Work to be completed:
Your answer must be every line of the data that contains "weights".

Records from a dataset:
════════════════════
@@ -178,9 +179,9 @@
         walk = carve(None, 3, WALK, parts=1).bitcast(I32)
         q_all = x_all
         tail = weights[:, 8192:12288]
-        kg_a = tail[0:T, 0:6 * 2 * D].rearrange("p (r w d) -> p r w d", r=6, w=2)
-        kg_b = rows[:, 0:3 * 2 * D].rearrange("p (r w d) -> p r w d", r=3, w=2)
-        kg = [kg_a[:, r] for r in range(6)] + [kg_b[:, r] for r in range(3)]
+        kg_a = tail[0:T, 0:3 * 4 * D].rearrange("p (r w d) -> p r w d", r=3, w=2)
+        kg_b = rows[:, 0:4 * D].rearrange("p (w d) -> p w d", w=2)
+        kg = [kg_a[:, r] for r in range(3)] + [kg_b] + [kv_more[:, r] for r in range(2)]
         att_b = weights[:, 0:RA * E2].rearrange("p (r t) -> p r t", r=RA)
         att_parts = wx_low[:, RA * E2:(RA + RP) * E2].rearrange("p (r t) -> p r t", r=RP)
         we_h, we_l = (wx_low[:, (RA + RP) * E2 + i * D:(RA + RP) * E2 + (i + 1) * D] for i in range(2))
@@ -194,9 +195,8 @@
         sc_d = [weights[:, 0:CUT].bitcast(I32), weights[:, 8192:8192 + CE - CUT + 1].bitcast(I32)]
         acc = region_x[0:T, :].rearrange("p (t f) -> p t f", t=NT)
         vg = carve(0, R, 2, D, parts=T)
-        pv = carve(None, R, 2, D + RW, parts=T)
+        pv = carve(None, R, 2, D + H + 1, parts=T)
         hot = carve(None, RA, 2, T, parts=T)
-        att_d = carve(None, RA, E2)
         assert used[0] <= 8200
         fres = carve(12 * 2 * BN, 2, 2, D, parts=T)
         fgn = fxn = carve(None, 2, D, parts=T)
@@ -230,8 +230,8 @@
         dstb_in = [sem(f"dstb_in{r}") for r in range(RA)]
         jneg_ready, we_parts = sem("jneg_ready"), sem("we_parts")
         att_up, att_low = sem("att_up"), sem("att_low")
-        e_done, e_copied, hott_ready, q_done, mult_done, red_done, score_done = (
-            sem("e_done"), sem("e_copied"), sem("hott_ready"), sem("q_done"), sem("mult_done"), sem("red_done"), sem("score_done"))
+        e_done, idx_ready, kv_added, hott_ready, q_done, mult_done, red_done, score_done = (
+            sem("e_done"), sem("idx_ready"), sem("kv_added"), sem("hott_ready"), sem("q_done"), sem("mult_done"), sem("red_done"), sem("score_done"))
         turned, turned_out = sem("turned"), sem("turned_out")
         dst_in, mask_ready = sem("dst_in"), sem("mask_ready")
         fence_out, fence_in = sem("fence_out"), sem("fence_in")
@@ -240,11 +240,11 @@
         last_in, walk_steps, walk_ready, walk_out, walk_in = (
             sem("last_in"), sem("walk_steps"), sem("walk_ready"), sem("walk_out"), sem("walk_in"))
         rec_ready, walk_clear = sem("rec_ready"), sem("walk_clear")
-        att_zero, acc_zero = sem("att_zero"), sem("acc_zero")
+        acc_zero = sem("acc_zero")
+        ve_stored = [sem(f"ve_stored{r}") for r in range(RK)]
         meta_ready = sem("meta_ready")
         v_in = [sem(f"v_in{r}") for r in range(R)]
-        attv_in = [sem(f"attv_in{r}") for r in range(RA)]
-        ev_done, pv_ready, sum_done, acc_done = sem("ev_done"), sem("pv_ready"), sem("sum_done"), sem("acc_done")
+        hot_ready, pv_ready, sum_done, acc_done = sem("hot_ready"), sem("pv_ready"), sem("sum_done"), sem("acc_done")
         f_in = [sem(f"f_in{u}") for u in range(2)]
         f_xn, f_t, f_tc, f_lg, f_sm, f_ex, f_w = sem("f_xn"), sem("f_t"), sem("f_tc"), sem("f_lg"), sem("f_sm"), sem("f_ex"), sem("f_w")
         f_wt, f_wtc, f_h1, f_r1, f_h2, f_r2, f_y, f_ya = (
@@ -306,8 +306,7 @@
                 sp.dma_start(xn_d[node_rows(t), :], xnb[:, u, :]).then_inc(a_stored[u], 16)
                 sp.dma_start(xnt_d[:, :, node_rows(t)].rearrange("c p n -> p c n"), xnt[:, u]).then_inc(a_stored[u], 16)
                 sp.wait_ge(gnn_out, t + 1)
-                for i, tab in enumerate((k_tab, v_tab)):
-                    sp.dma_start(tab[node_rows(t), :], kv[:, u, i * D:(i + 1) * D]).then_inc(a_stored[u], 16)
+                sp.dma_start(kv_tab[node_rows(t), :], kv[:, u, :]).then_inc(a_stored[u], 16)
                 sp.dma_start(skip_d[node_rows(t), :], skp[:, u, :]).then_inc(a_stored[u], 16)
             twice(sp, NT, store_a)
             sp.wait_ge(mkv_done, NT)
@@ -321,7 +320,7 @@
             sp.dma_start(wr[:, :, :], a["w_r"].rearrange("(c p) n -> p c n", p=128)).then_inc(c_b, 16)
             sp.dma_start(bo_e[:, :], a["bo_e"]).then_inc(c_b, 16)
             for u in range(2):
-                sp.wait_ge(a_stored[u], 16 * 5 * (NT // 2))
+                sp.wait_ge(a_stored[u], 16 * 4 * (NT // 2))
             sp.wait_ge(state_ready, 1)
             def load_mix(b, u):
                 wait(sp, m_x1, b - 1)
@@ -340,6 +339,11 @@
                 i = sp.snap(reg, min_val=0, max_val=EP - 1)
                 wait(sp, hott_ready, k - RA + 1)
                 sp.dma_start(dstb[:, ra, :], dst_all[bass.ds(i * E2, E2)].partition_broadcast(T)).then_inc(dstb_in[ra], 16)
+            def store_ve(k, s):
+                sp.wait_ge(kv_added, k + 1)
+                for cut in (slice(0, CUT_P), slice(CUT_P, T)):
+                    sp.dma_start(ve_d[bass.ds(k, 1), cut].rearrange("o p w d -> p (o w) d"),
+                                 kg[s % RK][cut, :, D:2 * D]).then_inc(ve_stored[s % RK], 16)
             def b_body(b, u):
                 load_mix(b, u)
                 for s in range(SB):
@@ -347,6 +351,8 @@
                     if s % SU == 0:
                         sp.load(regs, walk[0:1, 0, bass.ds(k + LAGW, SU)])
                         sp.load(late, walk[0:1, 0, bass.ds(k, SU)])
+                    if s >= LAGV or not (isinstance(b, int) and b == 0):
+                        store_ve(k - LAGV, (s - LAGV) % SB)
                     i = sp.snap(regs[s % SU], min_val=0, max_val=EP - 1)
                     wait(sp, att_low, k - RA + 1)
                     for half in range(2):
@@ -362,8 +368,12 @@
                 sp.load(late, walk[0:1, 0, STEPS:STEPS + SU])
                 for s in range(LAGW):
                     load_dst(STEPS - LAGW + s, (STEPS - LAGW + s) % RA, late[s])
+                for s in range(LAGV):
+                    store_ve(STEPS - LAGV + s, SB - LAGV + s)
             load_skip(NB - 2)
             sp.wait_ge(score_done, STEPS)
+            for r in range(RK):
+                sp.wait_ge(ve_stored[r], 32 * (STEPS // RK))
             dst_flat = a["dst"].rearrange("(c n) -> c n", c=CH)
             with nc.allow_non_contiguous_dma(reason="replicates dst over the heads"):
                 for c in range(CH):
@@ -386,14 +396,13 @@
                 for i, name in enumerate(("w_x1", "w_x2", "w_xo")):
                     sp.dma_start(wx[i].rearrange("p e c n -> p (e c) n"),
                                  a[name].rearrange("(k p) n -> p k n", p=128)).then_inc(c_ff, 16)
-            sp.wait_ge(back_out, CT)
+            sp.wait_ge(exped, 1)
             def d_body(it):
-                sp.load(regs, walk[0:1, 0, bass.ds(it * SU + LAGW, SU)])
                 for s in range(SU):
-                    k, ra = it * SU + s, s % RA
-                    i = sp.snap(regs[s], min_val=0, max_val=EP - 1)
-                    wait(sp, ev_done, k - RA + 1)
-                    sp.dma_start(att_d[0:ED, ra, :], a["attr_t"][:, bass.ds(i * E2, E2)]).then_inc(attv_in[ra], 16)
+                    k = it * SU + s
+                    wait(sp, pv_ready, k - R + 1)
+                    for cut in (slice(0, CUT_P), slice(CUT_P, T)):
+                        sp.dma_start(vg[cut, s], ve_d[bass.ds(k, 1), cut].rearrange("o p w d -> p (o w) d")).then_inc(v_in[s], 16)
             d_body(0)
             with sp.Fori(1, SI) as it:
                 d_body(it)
════════════════════
Written reply:
         tail = weights[:, 8192:12288]
         att_b = weights[:, 0:RA * E2].rearrange("p (r t) -> p r t", r=RA)
         sc_d = [weights[:, 0:CUT].bitcast(I32), weights[:, 8192:8192 + CE - CUT + 1].bitcast(I32)]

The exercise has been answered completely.